DATA FOR THE TASK START

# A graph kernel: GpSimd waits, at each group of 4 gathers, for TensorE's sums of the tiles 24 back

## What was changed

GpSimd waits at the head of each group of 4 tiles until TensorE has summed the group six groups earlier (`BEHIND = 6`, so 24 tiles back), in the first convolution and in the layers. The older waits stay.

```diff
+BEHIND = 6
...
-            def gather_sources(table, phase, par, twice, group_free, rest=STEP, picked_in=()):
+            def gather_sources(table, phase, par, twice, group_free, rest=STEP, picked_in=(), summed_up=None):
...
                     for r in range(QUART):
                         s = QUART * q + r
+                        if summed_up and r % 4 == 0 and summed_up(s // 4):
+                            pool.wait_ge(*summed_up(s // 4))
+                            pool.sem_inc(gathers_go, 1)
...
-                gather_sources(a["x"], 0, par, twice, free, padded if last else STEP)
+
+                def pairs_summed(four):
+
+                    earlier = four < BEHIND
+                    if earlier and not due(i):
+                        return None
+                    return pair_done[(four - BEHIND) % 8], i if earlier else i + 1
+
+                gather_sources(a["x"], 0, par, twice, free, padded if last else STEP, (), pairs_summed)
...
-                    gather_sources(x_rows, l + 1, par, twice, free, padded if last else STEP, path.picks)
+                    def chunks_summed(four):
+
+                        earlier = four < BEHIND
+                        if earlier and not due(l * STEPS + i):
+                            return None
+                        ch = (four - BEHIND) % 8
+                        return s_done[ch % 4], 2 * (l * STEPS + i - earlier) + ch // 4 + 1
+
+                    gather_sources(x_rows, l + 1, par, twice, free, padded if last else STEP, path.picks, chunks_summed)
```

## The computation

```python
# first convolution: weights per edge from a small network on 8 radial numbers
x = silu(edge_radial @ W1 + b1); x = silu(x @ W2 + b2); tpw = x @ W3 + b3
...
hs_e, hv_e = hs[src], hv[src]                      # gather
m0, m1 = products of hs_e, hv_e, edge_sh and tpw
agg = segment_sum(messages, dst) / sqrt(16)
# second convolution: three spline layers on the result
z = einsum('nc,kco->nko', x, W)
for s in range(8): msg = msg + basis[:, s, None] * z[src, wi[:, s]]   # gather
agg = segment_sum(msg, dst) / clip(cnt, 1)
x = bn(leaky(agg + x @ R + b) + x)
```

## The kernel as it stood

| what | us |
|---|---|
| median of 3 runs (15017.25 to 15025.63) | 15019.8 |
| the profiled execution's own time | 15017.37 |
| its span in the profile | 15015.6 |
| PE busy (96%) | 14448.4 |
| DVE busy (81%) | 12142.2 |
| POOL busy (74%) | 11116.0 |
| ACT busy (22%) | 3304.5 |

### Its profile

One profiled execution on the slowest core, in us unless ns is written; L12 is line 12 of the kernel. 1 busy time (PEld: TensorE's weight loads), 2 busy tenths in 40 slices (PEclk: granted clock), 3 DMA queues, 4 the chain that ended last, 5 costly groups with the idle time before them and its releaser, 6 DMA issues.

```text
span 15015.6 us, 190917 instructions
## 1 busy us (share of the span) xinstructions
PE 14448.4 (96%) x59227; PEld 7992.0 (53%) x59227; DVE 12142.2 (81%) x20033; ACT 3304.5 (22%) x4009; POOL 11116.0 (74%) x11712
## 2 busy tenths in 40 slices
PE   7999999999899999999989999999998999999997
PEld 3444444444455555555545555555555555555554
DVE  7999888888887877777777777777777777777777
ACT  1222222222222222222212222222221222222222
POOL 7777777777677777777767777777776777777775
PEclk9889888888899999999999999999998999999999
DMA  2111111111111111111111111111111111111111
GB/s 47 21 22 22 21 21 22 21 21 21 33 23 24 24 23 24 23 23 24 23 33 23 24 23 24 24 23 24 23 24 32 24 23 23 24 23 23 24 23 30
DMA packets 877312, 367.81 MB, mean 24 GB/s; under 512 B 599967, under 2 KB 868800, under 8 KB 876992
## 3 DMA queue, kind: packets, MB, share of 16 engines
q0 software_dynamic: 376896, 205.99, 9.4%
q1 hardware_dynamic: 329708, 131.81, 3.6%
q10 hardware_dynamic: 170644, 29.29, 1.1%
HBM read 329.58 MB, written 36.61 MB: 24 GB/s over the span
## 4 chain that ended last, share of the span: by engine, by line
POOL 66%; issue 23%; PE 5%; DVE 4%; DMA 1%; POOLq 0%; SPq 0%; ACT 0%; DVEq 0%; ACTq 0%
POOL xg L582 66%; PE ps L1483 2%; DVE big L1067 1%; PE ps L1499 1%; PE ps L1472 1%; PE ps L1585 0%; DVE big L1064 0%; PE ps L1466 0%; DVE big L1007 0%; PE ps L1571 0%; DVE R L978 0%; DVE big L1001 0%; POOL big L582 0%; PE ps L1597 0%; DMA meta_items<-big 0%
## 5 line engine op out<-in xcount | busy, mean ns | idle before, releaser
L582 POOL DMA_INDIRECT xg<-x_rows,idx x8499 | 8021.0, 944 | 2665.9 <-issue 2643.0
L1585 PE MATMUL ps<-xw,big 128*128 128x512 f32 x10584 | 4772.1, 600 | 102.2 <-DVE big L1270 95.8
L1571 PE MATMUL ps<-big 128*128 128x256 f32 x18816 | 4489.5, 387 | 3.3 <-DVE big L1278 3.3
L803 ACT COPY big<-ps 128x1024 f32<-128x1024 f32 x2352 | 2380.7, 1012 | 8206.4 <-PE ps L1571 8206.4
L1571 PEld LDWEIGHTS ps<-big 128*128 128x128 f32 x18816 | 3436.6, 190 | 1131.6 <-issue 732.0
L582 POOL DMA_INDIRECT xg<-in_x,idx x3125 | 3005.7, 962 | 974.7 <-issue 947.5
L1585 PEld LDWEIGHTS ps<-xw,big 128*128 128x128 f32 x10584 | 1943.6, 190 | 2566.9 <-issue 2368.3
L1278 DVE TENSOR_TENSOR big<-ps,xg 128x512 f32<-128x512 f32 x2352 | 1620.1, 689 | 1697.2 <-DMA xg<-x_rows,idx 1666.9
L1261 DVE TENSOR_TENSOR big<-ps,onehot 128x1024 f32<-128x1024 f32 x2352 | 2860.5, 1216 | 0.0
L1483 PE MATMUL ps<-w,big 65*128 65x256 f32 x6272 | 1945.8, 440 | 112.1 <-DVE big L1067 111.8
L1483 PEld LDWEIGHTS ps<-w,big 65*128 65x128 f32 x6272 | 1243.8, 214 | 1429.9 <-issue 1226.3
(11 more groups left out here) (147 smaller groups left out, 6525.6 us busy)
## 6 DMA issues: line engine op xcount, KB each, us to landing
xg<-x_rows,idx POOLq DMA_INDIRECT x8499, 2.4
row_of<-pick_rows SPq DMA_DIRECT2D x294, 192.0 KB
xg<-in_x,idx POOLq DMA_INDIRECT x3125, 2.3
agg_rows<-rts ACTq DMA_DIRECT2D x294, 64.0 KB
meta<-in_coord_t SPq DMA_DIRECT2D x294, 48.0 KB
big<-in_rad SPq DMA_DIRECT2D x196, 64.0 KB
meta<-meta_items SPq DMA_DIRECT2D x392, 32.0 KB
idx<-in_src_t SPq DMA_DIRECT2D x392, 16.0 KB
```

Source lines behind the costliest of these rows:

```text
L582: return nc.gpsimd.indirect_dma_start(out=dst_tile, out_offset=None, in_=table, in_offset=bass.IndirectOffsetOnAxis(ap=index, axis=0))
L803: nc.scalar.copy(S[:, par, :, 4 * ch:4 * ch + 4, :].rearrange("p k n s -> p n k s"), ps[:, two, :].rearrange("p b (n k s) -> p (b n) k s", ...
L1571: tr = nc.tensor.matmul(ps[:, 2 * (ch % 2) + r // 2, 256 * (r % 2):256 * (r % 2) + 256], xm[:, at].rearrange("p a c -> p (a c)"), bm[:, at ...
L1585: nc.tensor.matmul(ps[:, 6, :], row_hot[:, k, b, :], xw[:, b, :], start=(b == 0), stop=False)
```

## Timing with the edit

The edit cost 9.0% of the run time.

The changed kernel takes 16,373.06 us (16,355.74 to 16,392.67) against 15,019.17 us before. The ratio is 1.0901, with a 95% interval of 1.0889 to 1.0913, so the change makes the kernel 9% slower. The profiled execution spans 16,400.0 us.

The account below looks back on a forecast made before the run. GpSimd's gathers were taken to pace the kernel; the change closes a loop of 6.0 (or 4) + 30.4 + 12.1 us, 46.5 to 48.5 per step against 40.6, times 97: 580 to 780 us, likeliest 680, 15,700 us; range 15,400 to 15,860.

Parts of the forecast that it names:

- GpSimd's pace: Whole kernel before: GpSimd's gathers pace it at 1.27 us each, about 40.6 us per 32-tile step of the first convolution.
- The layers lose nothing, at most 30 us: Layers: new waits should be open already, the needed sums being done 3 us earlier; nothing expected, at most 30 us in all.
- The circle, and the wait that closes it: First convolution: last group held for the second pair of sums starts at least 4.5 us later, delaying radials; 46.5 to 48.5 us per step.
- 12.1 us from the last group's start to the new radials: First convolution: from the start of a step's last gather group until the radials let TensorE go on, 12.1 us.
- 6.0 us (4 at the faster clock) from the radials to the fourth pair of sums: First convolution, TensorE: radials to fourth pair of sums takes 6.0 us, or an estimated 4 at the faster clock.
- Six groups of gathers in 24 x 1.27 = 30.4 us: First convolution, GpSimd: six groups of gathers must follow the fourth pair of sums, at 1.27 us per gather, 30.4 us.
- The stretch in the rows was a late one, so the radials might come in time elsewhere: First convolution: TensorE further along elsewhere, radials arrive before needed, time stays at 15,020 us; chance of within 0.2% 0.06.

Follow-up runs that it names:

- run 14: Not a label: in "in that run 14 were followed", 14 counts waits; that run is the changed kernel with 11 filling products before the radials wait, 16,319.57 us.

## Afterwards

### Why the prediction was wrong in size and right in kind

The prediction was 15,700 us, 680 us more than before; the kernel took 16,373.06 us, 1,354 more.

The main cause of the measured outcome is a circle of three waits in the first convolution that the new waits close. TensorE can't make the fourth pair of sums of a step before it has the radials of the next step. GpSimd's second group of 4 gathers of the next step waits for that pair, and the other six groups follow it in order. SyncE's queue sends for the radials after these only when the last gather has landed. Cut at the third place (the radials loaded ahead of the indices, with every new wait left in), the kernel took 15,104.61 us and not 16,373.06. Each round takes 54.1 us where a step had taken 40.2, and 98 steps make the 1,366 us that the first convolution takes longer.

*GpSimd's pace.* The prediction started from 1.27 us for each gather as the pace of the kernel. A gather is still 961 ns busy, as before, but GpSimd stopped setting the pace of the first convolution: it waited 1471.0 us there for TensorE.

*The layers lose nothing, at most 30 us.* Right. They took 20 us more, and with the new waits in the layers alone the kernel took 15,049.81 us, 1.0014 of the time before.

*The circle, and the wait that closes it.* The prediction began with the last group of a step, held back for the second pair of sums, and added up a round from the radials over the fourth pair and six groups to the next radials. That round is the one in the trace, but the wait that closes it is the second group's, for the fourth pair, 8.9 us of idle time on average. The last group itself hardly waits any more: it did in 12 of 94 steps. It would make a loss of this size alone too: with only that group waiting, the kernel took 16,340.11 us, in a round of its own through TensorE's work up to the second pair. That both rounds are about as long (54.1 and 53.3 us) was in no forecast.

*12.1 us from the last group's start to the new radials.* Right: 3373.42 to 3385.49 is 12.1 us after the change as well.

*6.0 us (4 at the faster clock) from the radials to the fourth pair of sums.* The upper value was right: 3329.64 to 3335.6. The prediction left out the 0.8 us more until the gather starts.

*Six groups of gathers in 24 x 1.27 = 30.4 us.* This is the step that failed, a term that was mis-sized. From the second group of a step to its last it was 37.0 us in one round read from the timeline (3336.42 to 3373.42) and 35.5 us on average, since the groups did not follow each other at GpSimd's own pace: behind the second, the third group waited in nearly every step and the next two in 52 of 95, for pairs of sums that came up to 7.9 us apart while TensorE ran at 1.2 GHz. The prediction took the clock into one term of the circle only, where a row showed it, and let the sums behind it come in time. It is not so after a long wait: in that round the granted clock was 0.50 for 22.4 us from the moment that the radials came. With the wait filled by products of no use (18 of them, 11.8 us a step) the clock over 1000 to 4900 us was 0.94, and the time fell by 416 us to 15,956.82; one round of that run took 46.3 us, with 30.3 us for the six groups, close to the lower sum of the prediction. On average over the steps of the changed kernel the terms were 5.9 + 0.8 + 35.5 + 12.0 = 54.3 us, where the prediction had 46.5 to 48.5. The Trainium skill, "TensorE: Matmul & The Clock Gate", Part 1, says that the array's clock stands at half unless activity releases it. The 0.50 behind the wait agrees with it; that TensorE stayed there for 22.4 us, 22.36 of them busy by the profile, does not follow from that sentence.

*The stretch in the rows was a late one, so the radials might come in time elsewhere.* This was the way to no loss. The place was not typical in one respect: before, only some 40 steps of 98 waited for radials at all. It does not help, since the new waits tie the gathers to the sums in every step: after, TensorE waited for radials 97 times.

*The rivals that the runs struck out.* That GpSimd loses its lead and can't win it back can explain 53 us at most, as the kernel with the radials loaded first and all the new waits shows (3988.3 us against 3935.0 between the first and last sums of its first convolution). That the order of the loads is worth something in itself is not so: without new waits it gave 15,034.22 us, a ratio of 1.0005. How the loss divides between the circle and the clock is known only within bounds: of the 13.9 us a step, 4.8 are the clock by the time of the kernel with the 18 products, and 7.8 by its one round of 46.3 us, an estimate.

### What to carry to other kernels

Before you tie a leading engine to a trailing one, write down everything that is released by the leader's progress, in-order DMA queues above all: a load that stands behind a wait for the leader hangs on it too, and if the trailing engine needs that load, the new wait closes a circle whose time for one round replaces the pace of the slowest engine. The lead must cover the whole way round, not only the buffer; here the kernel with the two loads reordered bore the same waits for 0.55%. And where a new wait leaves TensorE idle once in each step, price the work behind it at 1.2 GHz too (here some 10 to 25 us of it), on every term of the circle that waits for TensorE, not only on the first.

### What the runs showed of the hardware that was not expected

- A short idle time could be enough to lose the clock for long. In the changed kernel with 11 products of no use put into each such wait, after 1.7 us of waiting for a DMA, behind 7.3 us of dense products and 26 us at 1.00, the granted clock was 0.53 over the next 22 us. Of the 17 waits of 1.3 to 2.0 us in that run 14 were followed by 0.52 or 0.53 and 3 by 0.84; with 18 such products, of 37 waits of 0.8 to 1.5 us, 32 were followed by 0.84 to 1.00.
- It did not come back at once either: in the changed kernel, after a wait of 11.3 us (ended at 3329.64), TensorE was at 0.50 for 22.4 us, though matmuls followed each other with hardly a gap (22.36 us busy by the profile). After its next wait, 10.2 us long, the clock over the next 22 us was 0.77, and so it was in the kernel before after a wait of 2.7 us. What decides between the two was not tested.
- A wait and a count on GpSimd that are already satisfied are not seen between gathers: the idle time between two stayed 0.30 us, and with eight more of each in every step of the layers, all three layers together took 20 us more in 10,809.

DATA FOR THE TASK END

THE PROBLEM:
A single number is the whole answer: the count of lines above that hold "already".

RESULT OF THE TASK:
2